Objects are another matter. Objects (including arrays) are normally2 allocated on the heap, and they are subject to garbage collection.
So what about an object (or array) that is allocated by a method and assigned to local variable?
First of all, the local variable holds a reference to the object. The object is stored in the heap (see above).
When the garbage collector runs (and you generally don't know when that will be!) it will check any existing local variables for method calls that are still in progress. It the variables contain references to objects, those objects are added to the list of objects to be kept ... and they are checked for references to other objects, and so on.
So, in summary, local variables are destroyed automatically when the method call ends, but the objects that those variables refer to will continue to exist until the GC (eventually) figures out that they are unreachable.

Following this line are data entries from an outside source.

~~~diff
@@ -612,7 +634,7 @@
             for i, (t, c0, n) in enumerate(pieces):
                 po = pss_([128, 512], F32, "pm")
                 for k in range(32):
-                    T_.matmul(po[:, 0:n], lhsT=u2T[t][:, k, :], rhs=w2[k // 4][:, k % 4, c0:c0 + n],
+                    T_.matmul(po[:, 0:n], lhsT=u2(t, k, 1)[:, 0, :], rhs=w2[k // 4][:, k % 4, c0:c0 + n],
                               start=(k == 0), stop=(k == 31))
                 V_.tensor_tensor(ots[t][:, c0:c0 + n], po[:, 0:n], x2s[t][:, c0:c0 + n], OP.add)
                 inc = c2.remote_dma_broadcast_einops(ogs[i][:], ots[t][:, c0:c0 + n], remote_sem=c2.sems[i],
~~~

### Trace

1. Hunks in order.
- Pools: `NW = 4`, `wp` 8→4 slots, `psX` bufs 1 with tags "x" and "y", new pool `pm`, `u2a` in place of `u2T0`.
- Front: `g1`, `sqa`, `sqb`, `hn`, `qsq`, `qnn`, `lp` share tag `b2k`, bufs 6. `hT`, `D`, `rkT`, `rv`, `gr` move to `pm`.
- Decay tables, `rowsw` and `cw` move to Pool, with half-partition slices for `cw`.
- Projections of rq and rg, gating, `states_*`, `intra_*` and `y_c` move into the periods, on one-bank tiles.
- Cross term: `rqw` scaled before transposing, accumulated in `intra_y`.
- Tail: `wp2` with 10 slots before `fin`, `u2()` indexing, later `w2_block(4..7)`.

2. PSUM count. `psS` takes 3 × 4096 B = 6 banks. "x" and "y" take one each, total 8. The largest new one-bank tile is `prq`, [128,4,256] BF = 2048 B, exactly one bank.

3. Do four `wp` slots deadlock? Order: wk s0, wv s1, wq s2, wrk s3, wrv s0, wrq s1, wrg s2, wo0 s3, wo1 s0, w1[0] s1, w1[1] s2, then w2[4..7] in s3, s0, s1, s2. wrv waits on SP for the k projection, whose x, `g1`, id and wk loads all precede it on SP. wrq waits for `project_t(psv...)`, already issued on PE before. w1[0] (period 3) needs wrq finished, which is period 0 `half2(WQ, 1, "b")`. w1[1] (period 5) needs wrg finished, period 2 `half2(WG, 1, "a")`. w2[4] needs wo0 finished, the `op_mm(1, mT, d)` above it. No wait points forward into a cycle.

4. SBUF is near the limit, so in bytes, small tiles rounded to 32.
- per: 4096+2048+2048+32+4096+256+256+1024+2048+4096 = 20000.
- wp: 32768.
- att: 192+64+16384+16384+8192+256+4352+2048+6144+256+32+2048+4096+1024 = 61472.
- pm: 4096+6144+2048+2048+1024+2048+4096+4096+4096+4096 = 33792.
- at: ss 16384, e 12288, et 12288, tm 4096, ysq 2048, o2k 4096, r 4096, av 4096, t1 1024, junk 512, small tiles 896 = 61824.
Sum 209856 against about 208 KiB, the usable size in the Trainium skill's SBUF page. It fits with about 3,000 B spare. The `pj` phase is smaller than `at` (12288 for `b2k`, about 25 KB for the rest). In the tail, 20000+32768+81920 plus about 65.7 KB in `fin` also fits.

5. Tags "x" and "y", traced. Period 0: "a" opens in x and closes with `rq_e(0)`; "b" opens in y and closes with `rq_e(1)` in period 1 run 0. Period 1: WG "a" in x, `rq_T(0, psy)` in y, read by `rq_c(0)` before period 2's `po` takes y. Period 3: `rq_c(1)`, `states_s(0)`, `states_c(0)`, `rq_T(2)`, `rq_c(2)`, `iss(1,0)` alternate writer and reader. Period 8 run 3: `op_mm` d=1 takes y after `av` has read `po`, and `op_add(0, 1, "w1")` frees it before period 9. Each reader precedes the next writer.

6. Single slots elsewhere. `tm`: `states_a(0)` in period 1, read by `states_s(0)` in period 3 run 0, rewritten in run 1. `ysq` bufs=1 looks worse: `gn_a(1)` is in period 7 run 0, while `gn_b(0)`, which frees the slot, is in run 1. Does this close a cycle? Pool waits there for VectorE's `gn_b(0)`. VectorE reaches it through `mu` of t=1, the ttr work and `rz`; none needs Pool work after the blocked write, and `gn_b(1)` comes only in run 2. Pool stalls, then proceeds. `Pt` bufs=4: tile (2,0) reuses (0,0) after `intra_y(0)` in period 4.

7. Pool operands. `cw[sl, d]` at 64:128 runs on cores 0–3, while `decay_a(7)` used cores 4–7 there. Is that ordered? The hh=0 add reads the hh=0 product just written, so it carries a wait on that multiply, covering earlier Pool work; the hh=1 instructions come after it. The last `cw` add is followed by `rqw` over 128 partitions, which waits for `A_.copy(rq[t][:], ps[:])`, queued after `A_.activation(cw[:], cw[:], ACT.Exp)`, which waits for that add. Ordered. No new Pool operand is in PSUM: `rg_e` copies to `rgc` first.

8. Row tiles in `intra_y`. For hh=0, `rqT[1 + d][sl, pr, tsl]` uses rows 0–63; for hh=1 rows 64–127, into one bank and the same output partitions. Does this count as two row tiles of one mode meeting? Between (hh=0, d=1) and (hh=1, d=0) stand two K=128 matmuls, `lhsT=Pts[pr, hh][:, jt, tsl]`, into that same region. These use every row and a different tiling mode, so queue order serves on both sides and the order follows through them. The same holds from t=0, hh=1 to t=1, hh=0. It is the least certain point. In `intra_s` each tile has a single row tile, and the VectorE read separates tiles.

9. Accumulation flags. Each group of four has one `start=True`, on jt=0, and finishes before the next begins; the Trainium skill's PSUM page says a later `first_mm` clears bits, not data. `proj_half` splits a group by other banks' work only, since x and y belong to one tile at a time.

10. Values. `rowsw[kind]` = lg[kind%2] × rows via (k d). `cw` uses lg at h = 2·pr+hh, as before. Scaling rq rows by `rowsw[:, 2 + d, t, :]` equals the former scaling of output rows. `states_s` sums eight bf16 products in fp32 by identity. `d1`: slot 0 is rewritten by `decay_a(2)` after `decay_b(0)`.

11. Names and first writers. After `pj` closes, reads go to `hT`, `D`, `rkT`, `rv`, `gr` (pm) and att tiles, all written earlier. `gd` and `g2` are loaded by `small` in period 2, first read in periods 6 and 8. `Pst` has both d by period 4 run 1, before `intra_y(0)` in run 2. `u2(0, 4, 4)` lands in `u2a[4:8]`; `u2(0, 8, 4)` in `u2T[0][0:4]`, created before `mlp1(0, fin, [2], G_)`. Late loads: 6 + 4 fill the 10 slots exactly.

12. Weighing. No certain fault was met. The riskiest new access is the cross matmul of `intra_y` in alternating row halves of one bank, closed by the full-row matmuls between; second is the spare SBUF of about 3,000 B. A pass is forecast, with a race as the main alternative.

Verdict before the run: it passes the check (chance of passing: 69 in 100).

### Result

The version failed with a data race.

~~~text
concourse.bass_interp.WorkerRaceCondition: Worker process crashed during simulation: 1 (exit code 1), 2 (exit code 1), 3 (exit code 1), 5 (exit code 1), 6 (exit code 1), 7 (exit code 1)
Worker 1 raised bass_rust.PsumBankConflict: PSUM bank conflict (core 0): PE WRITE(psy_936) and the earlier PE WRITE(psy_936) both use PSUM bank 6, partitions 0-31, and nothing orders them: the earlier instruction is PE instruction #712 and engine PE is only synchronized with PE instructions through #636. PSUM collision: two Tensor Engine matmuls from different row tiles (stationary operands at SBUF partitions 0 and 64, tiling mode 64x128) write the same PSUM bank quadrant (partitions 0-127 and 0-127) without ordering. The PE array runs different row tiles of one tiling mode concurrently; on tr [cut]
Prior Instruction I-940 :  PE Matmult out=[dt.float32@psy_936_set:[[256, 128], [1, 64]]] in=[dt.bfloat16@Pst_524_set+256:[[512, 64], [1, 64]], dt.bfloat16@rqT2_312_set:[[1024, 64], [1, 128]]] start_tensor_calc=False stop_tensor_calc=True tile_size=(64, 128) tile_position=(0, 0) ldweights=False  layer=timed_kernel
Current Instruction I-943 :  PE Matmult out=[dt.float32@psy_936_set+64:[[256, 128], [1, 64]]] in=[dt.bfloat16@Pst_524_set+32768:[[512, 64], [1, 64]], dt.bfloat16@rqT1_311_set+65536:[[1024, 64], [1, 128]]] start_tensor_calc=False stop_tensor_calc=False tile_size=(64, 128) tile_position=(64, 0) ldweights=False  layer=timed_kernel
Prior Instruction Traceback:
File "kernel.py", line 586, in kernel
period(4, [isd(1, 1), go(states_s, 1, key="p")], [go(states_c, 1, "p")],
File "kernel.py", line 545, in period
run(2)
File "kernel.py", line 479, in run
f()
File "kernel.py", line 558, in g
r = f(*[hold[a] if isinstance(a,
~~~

1 - We need to consider local variables that are accessed from an inner class or lambda that is declared within the scope of the variable. The class of lambda instance may passed somewhere so that it can be used after the method returns. In this case, the you would think that the local variable needs to live after method has returned. In reality, what happens is that the local variable is copied to a synthetic field in the object that represents the inner class or lambda instance. The class / lambda then uses the value in the field. The original variable does disappear when its method terminates.
2 - Recent Hotspot JIT compilers have an optional optimization called "escape analysis" that is used to find cases where objects created by a method call can be allocated on the thread's stack. This is not enabled by default. If an object is allocated on the stack, then it will be reclaimed when the method call ends. The GC is not involved.
3 - You said: "GC is triggered when Eden or Long-generation blocks are overflowed (minor/major GC) etc...". This is not necessarily so. Some of the low-pause collectors are triggered before the respective spaces fill up. However, this doesn't alter any of the above.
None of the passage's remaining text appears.